DATASET EXTRACT section start

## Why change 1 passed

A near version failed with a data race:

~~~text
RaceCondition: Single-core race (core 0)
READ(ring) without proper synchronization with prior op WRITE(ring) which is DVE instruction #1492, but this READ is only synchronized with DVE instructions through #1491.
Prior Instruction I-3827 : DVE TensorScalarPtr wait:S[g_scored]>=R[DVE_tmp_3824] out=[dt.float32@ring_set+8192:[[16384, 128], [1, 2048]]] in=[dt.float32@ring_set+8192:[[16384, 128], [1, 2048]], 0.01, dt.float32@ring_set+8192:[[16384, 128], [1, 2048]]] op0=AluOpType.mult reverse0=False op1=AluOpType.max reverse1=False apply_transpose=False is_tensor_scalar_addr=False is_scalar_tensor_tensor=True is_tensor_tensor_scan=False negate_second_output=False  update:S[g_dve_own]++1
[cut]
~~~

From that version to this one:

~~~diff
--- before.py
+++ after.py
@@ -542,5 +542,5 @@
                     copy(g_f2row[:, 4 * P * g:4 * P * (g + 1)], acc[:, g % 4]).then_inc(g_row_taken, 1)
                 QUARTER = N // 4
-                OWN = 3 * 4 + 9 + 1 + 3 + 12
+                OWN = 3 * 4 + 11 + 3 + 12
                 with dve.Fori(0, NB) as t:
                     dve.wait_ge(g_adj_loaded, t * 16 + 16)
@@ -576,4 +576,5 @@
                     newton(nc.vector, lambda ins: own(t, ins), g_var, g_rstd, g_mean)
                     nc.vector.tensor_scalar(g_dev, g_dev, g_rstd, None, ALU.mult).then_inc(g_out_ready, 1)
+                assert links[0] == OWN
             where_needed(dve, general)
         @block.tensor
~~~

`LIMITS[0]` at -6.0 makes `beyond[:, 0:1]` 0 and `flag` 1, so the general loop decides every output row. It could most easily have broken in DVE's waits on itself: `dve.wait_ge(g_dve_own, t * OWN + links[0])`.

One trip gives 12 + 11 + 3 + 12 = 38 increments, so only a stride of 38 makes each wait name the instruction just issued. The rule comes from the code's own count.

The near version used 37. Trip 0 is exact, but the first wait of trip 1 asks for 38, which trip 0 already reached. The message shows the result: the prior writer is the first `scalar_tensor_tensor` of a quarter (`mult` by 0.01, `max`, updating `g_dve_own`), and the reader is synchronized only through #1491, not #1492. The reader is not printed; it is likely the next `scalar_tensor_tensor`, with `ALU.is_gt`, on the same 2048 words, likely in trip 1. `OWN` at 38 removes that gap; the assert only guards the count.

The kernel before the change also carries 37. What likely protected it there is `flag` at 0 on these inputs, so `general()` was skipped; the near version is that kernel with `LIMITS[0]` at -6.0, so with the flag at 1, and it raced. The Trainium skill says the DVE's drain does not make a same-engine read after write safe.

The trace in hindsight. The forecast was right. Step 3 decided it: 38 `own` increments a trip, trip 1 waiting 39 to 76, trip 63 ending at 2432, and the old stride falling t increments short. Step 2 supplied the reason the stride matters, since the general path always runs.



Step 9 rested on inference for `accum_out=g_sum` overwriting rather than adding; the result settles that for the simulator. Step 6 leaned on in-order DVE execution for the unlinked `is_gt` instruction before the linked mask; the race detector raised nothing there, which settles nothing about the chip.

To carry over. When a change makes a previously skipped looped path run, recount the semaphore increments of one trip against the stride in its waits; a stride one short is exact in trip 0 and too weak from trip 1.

DATASET EXTRACT section end
DATASET EXTRACT section start

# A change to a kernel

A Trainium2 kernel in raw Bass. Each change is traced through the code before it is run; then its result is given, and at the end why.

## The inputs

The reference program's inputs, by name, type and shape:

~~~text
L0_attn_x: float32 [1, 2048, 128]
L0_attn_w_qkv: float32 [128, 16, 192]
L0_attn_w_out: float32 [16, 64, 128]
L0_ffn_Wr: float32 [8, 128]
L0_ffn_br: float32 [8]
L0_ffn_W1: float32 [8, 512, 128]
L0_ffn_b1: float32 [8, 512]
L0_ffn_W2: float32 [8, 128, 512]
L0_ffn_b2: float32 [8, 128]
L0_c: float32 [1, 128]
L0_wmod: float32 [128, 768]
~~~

DATASET EXTRACT section end
DATASET EXTRACT section start

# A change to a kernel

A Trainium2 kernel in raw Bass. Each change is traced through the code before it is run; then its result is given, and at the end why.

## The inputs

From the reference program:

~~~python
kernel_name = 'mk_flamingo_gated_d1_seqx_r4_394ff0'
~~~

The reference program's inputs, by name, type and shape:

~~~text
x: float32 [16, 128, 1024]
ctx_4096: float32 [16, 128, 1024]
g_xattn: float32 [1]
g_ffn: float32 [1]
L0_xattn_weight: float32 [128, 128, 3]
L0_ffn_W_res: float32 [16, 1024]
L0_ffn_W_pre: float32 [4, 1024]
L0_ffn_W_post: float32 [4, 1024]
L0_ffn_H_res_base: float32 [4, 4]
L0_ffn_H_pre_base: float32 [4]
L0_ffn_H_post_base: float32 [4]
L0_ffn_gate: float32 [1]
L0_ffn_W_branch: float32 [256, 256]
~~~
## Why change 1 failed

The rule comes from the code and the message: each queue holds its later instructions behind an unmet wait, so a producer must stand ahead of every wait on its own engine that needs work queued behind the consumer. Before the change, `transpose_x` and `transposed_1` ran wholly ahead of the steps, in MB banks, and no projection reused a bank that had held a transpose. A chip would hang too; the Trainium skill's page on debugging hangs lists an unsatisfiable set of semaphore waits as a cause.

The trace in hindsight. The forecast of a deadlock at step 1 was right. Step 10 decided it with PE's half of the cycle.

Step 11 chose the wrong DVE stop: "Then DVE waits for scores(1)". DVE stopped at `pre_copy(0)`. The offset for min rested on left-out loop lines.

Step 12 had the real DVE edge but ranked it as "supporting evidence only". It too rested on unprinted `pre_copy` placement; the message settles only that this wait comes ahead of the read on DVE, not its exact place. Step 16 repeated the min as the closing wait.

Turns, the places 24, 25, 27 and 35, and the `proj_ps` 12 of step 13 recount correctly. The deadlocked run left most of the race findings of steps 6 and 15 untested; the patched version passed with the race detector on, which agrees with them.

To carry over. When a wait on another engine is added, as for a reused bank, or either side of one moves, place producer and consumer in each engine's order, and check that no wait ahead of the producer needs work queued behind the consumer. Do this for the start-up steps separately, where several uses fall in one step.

DATASET EXTRACT section end

**WORK TASK:** Among the records above, find each line holding "behind" and list it.

**RESPONSE TO THE EXERCISE:**
The rule comes from the code and the message: each queue holds its later instructions behind an unmet wait, so a producer must stand ahead of every wait on its own engine that needs work queued behind the consumer. Before the change, `transpose_x` and `transposed_1` ran wholly ahead of the steps, in MB banks, and no projection reused a bank that had held a transpose. A chip would hang too; the Trainium skill's page on debugging hangs lists an unsatisfiable set of semaphore waits as a cause.
To carry over. When a wait on another engine is added, as for a reused bank, or either side of one moves, place producer and consumer in each engine's order, and check that no wait ahead of the producer needs work queued behind the consumer. Do this for the start-up steps separately, where several uses fall in one step.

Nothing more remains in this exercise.